U.S. Treasury Secretary visits Billings; warns
of prospective troubles
By JAN FALSTAD Of The Gazette
Staff
When U.S. Treasury Secretary Henry Paulson Jr. visited
Billings Tuesday, he mentioned the many fishing and hiking trips
he's taken to Montana during his 30-year career as an investment
banker.
But he said this was his first official visit,
courtesy of an invitation from Democratic U.S. Sen. Max Baucus, who
chairs the Senate Finance Committee.
In plain English,
Paulson handles most of the money policies for President George W.
Bush. Baucus is expected to run for a sixth term next year and is in
charge of spending in the U.S. Senate.
Paulson toured a
Billings company, MRL Equipment Co. Inc., which makes road striping
equipment for sale in the U.S. and other countries, and spoke during
a community forum at Montana State University Billings.
Two decades of an economic boom, tax cuts and open trade have
helped all economies prosper, including Montana's, he
said.
"In the five years between 2002 and 2006, total exports
from Montana more than doubled to $1.4 billion," he
said.
Paulson also said he was happy that federal tax
revenues are flowing in faster than expected and said not to worry
too much about the federal deficit now approaching 9 percent of
gross domestic product.
However, in a recent interview with
Fortune magazine, Paulson did warn about a potential end to a
20-year economic boom because of risky monetary instruments,
including derivatives that haven't been tested in a down market. A
derivative is a fancy financial product where an investor doesn't
buy property directly, but is paid, or loses money, based on the
future value of underlying assets.
And two weeks ago, the
Treasury Secretary said that Congress needs to raise the federal
debt ceiling again to nearly $9 trillion. If that doesn't happen,
the government may not be able to pay its bills in the remaining two
months of the fiscal year, he said.
Deeper in
debt
The level of U.S. debt is a big deal to one Montana
economist.
Dr. Larry Swanson, who directs the O'Connor Center
for the Rocky Mountain West at the University of Montana, said the
federal spending binge and huge deficits scare him.
"Let's
say we're doing everything right at the state level and in our
communities and have a growing economy," Swanson said. "If we get
into difficult fiscal troubles at the national level and credit
tightens and interest rates rise, that throws a monkey wrench into
the state economy."
Real estate and construction, which are
slowing down nationally, are two of Montanan's fastest growth
industries, he said.
"We don't have to panic yet, but there's
reason for concern, and there's a growing need to get the federal
deficit situation in order," he said.
As high as it sounds,
the federal debt number is seriously understated, Swanson said,
because major expenses aren't counted.
For instance, to make
the debt seem smaller, the federal government "borrows" the surplus
from the Social Security fund and "pays" the money back with IOUs.

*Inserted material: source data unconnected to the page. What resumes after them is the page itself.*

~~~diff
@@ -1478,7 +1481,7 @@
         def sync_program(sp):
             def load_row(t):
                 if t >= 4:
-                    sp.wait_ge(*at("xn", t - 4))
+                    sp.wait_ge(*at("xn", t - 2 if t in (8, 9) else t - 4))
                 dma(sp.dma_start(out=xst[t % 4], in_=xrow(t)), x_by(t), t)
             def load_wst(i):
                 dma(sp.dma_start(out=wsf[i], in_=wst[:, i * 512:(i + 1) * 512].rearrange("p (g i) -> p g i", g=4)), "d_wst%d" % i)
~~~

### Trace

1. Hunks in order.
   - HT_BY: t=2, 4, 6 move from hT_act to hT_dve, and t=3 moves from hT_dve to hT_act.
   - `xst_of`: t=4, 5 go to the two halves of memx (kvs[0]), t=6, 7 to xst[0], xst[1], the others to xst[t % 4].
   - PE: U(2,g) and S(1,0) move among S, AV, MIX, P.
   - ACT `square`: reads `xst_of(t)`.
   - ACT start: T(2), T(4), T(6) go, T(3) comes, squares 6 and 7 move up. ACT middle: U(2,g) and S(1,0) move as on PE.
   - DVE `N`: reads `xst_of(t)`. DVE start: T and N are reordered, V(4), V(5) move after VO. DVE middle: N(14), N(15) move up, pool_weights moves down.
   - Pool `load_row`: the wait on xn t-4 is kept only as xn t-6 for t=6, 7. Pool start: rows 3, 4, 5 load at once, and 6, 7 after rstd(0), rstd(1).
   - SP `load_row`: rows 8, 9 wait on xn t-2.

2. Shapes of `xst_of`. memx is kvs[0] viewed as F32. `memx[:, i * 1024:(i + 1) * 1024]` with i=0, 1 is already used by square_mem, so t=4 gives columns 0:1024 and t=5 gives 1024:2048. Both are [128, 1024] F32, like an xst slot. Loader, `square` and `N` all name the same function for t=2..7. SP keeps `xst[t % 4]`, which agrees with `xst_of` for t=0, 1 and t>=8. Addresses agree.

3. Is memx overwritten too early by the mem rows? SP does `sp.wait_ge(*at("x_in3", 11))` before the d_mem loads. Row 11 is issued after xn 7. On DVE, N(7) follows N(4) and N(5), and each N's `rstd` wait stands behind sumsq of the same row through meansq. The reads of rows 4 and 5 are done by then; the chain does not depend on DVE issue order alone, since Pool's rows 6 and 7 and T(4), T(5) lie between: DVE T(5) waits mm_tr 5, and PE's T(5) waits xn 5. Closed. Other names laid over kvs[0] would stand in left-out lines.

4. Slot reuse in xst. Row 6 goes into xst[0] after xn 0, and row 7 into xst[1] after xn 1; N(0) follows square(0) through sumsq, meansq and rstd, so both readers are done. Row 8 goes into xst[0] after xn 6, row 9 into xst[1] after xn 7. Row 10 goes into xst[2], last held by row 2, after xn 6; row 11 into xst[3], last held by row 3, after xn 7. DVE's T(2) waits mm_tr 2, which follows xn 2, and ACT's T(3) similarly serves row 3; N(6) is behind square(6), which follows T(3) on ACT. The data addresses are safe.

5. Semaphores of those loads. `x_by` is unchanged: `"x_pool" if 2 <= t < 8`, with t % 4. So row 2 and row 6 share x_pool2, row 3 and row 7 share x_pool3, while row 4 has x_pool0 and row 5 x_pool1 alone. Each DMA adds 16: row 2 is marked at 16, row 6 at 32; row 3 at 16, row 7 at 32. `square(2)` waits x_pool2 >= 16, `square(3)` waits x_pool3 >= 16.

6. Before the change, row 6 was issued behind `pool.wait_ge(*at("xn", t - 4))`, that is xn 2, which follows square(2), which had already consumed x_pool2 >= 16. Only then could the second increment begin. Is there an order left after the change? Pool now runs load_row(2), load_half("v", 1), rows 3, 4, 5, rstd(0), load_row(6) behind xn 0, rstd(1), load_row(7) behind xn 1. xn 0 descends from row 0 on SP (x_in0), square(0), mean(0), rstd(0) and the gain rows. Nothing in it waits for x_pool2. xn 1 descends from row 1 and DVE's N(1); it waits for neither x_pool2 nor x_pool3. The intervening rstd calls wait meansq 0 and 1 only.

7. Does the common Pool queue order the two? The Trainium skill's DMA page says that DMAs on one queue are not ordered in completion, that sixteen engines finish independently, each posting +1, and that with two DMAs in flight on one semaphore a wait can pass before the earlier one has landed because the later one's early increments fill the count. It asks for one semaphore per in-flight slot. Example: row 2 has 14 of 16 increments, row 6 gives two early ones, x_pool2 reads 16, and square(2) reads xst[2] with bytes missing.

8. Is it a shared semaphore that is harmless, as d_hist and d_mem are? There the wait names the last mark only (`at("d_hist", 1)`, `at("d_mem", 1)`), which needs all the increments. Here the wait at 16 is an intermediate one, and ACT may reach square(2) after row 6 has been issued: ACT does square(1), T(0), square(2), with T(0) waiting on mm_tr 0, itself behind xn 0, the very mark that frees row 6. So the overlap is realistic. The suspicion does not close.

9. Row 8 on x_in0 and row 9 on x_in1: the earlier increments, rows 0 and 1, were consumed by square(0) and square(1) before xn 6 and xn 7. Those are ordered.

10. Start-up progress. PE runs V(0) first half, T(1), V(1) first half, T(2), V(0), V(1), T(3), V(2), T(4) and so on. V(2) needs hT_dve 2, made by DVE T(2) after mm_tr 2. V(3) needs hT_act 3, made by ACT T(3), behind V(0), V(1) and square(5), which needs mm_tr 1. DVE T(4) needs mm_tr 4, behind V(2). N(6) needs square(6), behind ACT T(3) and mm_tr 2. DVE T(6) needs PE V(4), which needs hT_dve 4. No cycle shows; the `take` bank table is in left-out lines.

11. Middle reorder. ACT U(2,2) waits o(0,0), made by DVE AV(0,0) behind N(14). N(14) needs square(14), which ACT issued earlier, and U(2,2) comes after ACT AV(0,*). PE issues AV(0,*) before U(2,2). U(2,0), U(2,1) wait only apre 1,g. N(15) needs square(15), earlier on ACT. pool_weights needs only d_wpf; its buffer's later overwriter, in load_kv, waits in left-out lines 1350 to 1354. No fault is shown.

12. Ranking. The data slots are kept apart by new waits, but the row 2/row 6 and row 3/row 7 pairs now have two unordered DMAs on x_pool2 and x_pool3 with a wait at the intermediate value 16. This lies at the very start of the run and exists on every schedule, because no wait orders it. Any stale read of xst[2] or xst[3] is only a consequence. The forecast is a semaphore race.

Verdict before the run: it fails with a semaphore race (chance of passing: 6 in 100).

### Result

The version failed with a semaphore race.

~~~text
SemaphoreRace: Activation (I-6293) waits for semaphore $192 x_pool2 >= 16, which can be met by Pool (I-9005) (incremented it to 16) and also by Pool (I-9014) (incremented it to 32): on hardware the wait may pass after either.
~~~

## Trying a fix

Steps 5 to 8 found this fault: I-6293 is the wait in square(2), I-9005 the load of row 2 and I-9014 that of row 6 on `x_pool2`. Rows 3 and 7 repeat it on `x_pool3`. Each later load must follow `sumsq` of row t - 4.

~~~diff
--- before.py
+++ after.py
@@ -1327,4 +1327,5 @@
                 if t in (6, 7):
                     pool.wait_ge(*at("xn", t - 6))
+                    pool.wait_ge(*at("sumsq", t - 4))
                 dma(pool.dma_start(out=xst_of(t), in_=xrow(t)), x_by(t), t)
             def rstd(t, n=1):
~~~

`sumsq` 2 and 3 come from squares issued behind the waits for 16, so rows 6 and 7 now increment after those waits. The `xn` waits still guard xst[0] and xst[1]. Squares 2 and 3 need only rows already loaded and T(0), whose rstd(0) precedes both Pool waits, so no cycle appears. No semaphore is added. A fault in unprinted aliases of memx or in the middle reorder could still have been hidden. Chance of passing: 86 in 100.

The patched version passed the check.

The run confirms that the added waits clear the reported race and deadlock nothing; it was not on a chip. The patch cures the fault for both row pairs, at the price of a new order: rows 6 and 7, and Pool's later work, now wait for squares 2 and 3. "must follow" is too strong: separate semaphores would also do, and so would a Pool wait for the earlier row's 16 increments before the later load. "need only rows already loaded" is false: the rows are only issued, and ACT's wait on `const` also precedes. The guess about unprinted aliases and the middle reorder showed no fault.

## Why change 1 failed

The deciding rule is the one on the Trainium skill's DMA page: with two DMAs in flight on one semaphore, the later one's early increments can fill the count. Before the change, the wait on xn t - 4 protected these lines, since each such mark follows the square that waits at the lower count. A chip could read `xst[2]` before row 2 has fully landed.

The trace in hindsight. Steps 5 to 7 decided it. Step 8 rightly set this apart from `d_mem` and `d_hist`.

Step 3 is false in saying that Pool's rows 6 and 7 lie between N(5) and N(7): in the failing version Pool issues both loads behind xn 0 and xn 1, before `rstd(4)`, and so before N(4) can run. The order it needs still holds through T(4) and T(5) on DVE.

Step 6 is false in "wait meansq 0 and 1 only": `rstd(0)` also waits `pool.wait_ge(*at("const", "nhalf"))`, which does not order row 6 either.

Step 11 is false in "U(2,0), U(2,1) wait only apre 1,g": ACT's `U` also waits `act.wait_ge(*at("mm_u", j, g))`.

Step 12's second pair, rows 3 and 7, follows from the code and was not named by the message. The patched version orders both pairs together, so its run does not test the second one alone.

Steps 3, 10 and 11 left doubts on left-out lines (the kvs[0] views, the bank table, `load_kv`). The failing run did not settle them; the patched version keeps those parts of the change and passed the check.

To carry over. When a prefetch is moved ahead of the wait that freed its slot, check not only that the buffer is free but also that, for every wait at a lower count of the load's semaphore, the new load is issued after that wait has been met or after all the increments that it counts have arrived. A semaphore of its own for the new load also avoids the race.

That's a long-term fiscal train wreck, Swanson said, because all the
baby boomers at the peak of their earning power are making
record-high contributions. Yet, the retirement money needed for
these soon-to-retire workers is being spent today.
"We're
going to need all of that when this big bubble of baby boomers
retires. Then Social Security will go into a deficit," Swanson said.
"And they can't rely on past surpluses because they are
spent."
More IOUs
When Social Security goes
into a deficit mode, the feds will toss in more IOUs, he
said.
"We're spending it all as if it is operating cash and
still running very high deficits," he said.
"People say,
'Don't worry, don't worry.' I've been worried for years about where
we're with the national debt."
By the end of trading
Thursday, widening troubles in U.S. subprime mortgage markets and
credit markets erased 367 or nearly 3 percent from the Dow Jones
Industrial Average, which tracks the top 30 stocks. This adjustment
is about half of the so-called textbook correction of 10
percent.
Since the Dow closed at a record of 14,000 on July
19, there have been triple-digit gains or losses two-thirds of the
trading days.
Also last week, the Federal Reserve Bank had to
pump in $24 billion Thursday and $38 billion Friday to avoid a
credit crunch. Some central banks in other countries did the
same.
The Dow closed the week Friday on a steadier note off
31 points to 13,239.
Before Paulson was Treasury Secretary,
he was the top executive at Goldman Sachs - including the years when
the investment bank advised Montana Power Co. to break up its
century-old utility and embrace telecommunications.
At the
MSUB forum, Ralph Bruce Swanson, a retiree from Laurel, asked three
unrelated questions starting with Paulson's role in Montana Power's
failure.
But Paulson neatly sidestepped the question by
substituting another topic and never mentioned Montana
Power.
Local shop visit
The Treasury
Secretary's visit was a public relations bonanza for MRL, which saw
its reputation praised in worldwide news media, including Bloomberg,
Dow Jones and Voice of America.
While no orders have rolled
in yet, Chief Executive John Gonitzke and President Jim Spielman
said the employees got pumped up by the visit arranged by Baucus'
office.
"We're happy we have a clean facility, and it was
nice to see them be recognized at that level of government,"
Spielman said.
Meanwhile, the Billings manufacturer, also
called Mark Rite Lines, is keeping a sense of humor about highway
striping.
Check out the Web site: www.markritelines.com link
to "Amazing Striping Bloopers."
You'll see how to paint
highway lines over cattle guards or stripe a busy street in Karachi,
Pakistan.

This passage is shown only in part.